Словно не было меня вовсе. Потому душа его знать меня не желала и не замечала будто. Высоко парила. Там обреталась, куда прочим путь заказан. Да не одна… Натерпелась я страху, как ночами напролет Ванюша с покойницей разговоры разговаривал да портрет с нее писал — как с живой.
— Прискорбно. Надежды, стало быть, не оправдались — рассудок его не прояснился. Полагал я — мир теней, в коем Иван и прежде все пытался укрыться, рассеется там, где солнце светит ярко и небо другое, светлое. Да судьба, видно, полагала иначе. От чего же он умер? Был ведь доктор?

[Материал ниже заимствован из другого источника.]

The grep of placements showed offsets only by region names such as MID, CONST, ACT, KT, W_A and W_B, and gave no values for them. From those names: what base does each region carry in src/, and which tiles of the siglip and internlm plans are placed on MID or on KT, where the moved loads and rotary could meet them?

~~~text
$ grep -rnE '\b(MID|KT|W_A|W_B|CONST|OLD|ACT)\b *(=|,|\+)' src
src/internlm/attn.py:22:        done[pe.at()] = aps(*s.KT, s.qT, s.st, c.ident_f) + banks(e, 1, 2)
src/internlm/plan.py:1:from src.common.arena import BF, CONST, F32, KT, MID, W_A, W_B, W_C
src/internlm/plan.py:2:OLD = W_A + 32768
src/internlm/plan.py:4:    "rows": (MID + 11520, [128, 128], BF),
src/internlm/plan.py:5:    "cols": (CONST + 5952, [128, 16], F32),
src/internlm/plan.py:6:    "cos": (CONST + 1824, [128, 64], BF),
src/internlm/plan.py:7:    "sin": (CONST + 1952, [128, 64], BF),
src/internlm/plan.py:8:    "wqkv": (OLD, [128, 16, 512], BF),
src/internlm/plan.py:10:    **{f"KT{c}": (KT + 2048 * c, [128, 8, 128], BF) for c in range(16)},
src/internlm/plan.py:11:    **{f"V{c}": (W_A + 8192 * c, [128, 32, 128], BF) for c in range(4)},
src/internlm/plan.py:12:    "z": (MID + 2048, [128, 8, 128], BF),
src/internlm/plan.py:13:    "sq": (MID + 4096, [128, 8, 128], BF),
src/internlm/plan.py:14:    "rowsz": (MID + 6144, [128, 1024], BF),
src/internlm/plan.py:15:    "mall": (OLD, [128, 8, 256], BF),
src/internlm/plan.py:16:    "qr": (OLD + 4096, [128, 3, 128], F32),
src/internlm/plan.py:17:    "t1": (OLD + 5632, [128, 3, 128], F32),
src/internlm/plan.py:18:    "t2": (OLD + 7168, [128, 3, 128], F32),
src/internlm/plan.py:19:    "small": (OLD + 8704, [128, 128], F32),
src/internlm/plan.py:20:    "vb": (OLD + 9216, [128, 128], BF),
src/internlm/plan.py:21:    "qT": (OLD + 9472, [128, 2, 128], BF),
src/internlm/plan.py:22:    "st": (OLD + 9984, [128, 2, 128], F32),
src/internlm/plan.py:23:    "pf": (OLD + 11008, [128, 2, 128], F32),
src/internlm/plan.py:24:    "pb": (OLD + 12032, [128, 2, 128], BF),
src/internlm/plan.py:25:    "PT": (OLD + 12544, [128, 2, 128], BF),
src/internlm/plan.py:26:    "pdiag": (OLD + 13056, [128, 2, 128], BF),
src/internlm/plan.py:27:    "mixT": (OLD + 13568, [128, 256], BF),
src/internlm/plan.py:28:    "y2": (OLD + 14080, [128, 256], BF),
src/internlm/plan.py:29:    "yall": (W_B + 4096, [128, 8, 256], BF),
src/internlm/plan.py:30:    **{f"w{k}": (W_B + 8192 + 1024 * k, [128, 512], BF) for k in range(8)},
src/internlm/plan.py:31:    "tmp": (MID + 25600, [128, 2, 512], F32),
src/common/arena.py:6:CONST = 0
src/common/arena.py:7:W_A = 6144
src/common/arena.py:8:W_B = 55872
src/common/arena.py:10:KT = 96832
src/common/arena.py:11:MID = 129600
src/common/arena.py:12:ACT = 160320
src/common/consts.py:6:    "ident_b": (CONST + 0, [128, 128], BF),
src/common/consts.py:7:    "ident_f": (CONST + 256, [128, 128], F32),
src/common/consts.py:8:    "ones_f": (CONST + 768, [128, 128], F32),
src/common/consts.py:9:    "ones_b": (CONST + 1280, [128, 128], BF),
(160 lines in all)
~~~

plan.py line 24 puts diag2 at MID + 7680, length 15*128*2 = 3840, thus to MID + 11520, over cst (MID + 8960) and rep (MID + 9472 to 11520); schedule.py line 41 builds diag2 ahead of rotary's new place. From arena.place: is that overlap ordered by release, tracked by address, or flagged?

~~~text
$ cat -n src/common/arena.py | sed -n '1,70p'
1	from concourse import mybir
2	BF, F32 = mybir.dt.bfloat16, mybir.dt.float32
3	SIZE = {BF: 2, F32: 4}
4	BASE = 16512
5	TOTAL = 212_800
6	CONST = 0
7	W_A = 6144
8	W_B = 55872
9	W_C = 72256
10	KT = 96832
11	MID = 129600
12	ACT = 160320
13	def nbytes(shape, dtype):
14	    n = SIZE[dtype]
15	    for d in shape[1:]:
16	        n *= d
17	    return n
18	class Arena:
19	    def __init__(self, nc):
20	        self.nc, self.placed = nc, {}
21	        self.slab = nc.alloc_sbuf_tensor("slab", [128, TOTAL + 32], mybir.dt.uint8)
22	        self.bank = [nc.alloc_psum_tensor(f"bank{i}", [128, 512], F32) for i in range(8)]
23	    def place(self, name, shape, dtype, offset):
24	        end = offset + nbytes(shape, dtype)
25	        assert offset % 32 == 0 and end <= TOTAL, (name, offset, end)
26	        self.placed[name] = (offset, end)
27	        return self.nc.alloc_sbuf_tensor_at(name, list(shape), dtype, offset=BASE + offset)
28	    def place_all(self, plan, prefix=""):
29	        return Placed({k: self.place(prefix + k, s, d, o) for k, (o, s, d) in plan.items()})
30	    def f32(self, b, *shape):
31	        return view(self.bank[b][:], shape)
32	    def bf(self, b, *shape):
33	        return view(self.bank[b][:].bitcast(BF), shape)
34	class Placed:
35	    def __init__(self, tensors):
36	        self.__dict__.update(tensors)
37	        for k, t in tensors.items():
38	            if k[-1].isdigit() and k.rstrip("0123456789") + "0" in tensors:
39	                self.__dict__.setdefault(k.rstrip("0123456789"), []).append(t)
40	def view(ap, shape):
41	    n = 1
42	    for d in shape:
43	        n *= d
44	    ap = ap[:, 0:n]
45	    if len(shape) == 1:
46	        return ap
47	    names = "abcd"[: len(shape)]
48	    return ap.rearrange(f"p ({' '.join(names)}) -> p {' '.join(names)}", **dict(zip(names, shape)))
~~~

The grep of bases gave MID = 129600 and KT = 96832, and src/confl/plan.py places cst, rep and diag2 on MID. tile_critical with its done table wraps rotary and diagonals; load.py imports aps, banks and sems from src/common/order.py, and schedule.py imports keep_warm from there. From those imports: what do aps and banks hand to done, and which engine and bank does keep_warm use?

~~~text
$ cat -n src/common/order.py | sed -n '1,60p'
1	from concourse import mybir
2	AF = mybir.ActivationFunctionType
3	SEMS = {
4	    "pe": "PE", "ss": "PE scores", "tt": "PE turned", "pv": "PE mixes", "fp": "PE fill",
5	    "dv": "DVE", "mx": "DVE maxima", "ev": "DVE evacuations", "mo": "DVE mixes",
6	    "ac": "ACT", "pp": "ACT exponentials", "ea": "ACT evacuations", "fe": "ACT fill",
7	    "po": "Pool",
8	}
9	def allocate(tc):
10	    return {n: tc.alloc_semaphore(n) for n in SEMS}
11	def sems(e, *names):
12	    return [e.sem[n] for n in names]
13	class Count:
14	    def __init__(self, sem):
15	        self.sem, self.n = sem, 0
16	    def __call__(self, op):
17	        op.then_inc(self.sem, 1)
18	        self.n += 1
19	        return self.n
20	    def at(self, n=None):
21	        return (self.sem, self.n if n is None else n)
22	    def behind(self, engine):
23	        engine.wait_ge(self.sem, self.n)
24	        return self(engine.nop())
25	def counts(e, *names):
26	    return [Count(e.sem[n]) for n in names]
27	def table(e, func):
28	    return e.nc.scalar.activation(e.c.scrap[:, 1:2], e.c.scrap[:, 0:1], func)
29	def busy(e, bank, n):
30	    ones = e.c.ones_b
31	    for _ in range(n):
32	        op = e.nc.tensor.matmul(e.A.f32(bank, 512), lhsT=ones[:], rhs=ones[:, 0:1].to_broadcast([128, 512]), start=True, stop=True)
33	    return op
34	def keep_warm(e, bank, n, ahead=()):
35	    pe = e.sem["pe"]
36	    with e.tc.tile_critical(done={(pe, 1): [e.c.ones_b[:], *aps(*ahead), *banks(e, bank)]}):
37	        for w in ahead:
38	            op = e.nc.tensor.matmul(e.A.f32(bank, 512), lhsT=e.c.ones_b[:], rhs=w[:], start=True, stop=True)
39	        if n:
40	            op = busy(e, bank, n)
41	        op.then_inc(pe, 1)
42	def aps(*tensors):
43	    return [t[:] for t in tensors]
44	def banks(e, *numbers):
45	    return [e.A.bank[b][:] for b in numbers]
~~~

— Как не быть. Сказывал — удар, вследствие чрезвычайного нервного возбуждения. Он последние дни вправду неспокойный был. Днем все ходил, ходил, быстро так — чуть не бегом. То спустится к морю, то, гляжу, уже карабкается на черную скалу — высоко, страшно.
Или уйдет по дороге, сам не знает куда и зачем, — а воротится затемно, не вспомнит где был. Весь в пыли, башмаки разбиты. А ночами не спал. И не ложился даже. Перед самой кончиной шесть ночей кряду не приклонил головы, а с зарей уходил прочь. На седьмой день воротился ввечеру, просветлевший вроде, тихий — свечи запалил, встал за мольберт. Опять, значит, ее портрет писать да с ней беседовать. И такая обида меня взяла — накинула платок и пошла прочь. А он и не заметил даже. Пришла к морю. Оно теплое, ласковое. Шепчет, баюкает — песок мелкий, мягкий, как пух. Прилегла.